Sunday, February 3, 2008

Day One of the Chris Webber Minicamp had come to a close, and the man himself couldn't stop smiling. At long last, he had scrimmaged with both the A and B teams, worked out alongside Baron Davis and Stephen Jackson.

And when his first real session of Warriors' run-and-gun was over, Chris Webber offered a singular rhyme for how it all went.

"It's a lot of fun," he said Saturday. "I know there's more words to describe it, but it was just a lot of fun out there. They made it fun for me, and I think I made it fun for the guys.

"I felt it click with a lot of guys."

That, of course, is the point of Golden State's five-day practice set before Webber debuts against the Bulls on Thursday. Nelson wants to log 10 hours of workout time for Webber and the Warriors to get to know to one another - and more importantly, learn to read one another.

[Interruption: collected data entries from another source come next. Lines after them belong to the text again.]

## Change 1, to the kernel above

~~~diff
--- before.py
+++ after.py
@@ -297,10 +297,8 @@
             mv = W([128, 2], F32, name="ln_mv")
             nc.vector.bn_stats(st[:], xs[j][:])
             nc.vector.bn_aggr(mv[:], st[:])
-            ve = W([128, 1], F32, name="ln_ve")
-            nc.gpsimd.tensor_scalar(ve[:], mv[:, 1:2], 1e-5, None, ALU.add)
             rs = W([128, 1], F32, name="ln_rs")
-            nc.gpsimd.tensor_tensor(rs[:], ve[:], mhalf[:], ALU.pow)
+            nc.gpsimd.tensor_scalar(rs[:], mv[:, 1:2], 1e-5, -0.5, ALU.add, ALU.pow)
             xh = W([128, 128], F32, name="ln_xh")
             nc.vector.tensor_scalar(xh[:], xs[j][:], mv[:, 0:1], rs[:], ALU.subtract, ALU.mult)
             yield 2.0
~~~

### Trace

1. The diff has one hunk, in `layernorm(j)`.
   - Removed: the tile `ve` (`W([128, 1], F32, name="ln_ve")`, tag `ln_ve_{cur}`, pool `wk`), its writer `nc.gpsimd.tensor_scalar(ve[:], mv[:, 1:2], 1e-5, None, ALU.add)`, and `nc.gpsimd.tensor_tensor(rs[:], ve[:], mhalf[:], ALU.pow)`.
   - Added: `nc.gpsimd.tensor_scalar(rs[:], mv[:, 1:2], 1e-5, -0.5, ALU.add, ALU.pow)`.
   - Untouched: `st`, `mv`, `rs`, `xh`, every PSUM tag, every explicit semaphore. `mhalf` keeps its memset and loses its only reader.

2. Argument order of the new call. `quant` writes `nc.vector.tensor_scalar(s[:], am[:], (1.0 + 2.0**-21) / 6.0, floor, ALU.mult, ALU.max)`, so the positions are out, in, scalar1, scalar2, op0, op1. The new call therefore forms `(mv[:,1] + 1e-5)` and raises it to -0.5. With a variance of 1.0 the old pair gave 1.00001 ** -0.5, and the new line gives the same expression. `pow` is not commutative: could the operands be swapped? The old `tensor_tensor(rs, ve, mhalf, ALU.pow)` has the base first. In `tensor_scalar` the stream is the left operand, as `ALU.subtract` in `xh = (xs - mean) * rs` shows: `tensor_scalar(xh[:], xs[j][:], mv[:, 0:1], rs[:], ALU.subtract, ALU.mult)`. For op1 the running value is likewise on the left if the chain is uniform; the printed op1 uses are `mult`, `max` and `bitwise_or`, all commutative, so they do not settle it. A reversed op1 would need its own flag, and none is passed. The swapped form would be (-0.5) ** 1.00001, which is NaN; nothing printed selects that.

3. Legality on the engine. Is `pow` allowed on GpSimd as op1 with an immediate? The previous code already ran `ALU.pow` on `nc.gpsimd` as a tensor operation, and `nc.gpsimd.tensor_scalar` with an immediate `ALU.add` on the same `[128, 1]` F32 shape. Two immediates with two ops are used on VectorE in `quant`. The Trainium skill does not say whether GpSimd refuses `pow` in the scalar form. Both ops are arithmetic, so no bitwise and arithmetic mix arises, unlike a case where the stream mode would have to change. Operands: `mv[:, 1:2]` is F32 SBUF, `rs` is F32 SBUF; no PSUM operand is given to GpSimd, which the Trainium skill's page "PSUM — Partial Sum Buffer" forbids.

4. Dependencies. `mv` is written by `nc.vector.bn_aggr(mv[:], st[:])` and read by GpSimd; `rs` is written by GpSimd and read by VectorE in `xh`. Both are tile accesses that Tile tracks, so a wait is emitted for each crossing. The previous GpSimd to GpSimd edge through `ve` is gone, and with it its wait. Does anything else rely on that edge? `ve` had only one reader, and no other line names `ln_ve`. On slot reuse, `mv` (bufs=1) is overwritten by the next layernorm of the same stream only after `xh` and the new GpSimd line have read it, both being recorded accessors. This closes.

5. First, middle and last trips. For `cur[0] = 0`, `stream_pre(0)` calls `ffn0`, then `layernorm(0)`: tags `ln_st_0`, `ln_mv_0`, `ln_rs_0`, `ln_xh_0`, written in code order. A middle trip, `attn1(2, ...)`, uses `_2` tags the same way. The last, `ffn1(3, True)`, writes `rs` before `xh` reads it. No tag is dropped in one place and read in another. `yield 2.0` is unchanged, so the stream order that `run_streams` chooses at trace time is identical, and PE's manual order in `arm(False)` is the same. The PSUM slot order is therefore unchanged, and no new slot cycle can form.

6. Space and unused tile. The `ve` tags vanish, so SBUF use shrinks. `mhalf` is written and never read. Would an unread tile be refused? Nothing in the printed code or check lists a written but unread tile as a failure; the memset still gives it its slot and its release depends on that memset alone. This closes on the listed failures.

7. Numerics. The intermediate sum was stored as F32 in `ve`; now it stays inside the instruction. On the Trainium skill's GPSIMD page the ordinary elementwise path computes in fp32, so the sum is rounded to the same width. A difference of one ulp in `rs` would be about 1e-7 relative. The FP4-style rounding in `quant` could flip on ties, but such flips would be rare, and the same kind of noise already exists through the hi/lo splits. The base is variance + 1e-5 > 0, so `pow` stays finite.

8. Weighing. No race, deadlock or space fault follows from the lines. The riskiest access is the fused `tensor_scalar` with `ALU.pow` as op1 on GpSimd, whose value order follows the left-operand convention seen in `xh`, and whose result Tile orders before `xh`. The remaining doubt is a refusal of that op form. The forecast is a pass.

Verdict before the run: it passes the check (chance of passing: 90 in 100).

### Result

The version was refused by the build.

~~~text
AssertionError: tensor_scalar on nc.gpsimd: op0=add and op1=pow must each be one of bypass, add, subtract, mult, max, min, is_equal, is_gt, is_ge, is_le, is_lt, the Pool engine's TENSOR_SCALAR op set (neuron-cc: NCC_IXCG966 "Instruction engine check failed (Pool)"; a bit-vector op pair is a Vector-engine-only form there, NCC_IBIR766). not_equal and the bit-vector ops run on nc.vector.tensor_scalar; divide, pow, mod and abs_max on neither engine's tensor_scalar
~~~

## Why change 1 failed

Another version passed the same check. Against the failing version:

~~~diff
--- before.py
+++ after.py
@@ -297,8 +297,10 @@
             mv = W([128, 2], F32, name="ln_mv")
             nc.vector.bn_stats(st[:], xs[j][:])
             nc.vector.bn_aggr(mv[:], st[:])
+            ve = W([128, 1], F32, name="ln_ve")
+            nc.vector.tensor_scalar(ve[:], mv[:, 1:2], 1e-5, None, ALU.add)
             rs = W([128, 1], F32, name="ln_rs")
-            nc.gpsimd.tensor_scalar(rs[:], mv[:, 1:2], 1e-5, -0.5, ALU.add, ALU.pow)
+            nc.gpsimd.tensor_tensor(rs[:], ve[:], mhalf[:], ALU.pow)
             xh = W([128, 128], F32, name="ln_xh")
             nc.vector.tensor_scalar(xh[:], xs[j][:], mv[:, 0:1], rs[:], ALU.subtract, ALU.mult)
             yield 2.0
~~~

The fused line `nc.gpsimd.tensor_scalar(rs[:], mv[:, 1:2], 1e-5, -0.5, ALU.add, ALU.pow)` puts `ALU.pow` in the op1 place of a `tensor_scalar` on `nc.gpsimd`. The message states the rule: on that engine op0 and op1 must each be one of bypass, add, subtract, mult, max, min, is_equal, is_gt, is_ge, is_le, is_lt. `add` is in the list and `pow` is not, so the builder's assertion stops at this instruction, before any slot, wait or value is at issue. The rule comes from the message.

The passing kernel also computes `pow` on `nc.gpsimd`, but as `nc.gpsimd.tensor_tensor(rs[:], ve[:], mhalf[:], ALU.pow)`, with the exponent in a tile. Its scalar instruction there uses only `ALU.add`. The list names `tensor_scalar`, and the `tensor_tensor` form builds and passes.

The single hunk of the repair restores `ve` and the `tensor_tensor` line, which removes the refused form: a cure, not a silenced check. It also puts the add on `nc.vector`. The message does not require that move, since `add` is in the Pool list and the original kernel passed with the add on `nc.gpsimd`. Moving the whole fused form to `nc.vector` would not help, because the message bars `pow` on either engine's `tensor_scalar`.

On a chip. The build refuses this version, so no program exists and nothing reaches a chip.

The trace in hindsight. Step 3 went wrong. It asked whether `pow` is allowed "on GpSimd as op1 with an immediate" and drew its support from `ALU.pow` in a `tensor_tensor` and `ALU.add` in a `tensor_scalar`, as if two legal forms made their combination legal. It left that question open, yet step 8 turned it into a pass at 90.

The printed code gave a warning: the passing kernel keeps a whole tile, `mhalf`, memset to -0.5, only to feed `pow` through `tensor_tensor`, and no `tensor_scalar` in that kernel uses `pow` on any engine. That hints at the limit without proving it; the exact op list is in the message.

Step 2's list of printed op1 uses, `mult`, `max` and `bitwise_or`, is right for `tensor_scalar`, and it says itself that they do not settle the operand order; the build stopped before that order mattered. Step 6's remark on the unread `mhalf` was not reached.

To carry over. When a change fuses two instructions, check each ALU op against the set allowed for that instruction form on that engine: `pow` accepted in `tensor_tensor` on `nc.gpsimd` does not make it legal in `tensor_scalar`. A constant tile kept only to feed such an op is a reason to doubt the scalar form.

Nelson is starting the process by slotting Webber into the Warriors' set plays, using the 6-10, 245-pounder at both power forward and center. He plans to add new offensive wrinkles that take advantage of Webber's skills - particularly his passing ability - as the team moves forward.

"He's going to be my change guy, my screen-and-roll man, my high-post guy," Nelson said last week. "Now there will be more emphasis put on (Andris Biedrins) running the court, getting down through, establishing low, on (Al) Harrington running through, getting out, extending the defense - as opposed to those guys running the screen-and-rolls.

"That'll be Webber's job when he's in the game," Nelson continued. "We're not expecting him to be in the fastbreak. I want the other four guys to run."

Nelson envisions another playmaker to run his offense through, and Webber figures to be most valuable when the Warriors get stuck in a half-court game. The coach believes Webber can play next to Biedrins or Harrington up front, and admits that some of the high-post sets currently run by the Warriors were stolen from Webber's days in Sacramento.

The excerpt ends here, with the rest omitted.